Je crus avoir mal compris, et lui demandai s’il avait voulu parler  » de l’avenir qui est devant nous « . Il eut un bref éclat de rire et confirma que, dans sa langue maternelle comme en lingala,  » l’avenir, c’est ce qui arrive derrière moi « .
Quelle vision du monde renversée ! Il en résulte une rétroaction du temps sur le temps, ce qui fait que l’avenir – comme dans une roue tournant indéfiniment – n’est que le passé qui revient, tandis que le passé est l’avenir rendu à son héritier le présent, dans une spirale sans fin. Pourquoi, dans cette façon de cadrer le temps, écrire l’histoire puisque les événements se répètent, puisque  » les morts ne sont pas morts « , puisque la sagesse ancestrale est le gage d’une cure de jouvence ? Dans ce cas, ai-je le droit de mettre en doute la vision au cours de laquelle Carpaccio s’est adressé à mon ami Godden en traversant les siècles à la vitesse d’une sur-lumière ? Comment, dès lors, douter que l’oeil et l’oreille puissent capter des images et des pensées venues d’un autre âge ?
La gorge nouée par la tristesse que je ressentais à la veille de mon retour en France, je posai à mon ami la question qui me brûlait les lèvres depuis l’année dernière :
 » Quand nous t’avons conduit à l’hôpital, lui dis-je, je n’ai cessé de penser à cette toile vide par qui le scandale est arrivé.
– Qui t’a dit que c’est une toile vide ? riposta Godden. J’ai mis plein de choses dedans. C’est pas ma faute si les gens sont aveugles.

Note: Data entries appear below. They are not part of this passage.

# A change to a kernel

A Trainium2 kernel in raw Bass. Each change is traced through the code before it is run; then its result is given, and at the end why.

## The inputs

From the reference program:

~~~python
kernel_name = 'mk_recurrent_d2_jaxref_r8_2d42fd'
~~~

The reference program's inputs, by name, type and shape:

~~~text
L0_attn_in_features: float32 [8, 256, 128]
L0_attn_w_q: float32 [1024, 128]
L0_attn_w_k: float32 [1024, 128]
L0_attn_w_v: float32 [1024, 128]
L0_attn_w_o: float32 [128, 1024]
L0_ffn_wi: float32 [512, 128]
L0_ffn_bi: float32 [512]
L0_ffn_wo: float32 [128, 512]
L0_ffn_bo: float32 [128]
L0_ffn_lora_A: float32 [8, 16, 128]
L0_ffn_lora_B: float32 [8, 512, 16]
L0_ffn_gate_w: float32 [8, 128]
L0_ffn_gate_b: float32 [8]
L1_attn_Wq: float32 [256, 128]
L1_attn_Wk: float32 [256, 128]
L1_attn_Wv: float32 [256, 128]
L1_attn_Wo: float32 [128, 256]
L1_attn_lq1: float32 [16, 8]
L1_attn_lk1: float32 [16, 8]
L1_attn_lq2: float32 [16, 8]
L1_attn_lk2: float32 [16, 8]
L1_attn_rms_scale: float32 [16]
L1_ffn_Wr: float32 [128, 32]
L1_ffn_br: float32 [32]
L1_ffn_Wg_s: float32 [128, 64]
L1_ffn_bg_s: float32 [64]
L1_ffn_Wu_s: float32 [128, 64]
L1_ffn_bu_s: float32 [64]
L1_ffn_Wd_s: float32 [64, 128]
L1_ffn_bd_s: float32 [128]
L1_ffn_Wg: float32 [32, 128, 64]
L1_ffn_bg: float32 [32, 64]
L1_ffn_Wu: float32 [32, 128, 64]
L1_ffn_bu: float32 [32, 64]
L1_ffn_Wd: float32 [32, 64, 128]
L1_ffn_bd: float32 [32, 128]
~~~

– Comment ça « aveugles » ? Mais nous étions près de deux cents personnes au Roi-Makoko. Il n’y avait que du gris sur ta toile.

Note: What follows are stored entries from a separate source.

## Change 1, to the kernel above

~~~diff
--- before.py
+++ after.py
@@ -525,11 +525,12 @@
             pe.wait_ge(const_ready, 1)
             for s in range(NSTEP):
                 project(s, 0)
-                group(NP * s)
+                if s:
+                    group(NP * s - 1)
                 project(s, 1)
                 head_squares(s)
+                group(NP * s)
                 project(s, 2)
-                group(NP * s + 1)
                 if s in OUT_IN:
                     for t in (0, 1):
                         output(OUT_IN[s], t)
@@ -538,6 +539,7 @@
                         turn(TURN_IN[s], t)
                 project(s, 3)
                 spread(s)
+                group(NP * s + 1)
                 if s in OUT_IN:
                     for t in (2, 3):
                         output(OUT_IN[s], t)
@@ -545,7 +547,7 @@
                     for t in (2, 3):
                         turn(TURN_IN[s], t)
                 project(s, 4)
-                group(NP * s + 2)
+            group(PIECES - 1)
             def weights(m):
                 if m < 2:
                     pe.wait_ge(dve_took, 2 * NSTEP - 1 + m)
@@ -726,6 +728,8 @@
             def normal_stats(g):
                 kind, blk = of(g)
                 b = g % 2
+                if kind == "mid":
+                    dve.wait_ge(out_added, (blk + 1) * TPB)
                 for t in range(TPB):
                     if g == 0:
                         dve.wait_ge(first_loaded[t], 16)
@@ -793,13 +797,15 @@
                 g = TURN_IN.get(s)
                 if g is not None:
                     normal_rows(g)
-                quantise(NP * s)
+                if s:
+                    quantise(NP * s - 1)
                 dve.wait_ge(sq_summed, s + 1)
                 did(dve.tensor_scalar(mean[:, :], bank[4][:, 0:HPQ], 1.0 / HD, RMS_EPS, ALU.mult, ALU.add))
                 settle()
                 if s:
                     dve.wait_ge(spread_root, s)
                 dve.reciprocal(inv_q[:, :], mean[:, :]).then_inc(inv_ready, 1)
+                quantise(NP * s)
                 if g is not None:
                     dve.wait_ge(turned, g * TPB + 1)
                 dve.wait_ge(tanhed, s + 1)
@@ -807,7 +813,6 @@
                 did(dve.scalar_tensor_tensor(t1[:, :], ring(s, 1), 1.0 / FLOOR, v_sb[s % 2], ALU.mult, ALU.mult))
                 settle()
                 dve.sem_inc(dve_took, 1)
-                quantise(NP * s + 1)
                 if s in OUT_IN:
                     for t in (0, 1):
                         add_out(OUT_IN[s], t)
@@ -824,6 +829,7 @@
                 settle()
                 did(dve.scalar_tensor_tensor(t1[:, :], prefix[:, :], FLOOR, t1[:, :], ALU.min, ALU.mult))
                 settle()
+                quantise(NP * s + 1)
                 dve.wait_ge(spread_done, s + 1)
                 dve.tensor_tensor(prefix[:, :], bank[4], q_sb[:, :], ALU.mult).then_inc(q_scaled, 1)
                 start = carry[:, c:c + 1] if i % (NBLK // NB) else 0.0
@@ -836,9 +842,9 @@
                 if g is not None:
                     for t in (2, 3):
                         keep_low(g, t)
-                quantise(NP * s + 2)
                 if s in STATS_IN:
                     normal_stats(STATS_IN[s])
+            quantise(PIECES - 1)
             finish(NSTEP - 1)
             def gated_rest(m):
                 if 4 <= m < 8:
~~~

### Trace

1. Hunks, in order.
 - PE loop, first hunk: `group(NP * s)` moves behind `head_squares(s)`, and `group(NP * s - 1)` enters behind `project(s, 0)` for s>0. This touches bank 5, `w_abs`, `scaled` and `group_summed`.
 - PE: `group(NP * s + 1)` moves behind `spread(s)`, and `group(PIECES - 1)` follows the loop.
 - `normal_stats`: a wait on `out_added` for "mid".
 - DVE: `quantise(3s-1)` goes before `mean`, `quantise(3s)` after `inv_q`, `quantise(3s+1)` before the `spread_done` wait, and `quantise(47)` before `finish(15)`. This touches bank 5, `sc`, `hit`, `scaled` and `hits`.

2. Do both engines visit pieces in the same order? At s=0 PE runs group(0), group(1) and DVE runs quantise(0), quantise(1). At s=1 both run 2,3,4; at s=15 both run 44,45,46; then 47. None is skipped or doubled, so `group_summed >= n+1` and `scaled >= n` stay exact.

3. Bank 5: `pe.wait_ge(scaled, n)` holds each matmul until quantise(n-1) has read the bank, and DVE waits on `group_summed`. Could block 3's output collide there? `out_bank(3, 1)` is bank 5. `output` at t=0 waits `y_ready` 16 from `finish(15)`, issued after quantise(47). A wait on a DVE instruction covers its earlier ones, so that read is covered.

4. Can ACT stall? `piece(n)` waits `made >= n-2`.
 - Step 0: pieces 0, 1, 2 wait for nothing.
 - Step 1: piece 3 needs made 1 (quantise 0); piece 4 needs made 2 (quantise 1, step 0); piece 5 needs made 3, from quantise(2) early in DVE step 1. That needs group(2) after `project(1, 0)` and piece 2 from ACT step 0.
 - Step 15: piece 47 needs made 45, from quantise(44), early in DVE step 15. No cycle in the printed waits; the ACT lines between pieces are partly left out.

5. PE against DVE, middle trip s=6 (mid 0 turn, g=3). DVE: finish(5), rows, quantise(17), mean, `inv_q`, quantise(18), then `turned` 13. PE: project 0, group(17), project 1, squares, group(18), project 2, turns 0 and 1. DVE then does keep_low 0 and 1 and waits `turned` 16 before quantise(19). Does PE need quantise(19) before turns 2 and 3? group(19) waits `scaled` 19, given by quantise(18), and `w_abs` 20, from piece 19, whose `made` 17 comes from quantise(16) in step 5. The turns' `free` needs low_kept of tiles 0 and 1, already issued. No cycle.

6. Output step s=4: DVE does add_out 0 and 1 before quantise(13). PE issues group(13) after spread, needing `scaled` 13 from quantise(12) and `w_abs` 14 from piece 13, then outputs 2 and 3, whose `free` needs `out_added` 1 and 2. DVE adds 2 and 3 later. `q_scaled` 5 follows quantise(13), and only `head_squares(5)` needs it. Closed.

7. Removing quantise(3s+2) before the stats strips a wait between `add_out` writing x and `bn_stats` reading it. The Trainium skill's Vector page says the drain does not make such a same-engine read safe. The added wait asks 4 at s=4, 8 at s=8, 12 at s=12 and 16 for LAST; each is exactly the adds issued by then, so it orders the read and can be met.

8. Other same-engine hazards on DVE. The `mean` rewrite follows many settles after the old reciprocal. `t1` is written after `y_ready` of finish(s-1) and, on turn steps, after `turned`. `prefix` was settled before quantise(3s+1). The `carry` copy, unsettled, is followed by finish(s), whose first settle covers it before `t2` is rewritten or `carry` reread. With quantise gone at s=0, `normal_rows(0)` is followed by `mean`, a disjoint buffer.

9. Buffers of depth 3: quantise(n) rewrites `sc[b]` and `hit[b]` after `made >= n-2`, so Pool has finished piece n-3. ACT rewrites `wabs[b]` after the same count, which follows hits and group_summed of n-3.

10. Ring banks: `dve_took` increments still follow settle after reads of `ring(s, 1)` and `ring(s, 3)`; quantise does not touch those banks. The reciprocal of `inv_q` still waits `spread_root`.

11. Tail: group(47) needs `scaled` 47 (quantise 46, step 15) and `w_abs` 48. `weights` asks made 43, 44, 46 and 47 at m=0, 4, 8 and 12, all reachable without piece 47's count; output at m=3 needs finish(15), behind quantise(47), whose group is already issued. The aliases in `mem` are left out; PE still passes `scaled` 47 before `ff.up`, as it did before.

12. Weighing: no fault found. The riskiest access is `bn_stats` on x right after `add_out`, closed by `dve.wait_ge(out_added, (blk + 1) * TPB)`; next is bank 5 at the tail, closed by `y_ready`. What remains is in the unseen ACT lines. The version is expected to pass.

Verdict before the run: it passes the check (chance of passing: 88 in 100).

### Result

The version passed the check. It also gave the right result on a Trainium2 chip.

– Vous êtes tous aveugles, répéta Godden. C’est la toile qui m’a pris le plus de temps et un travail fou. Je me suis sorti les tripes pour ça : »77 sanglots pour nègrecongo« , c’est pas tombé à l’eau je te jure. Ce travail existe puisque ma tête l’a fait. Quand le ventre de la femme porte un enfant, tu veux dire que l’enfant n’existe pas puisque tu le vois pas ? « 

(l) Célèbre guitariste zaïrois (1939-1985).
(2) Grand footballeur et international zaïrois des années 70.
(3) Kazantzaki Nikos- Toda-Raba. Moscou a crié (roman), Plon 1962.
(4) Plat local de feuilles de manioc pilées.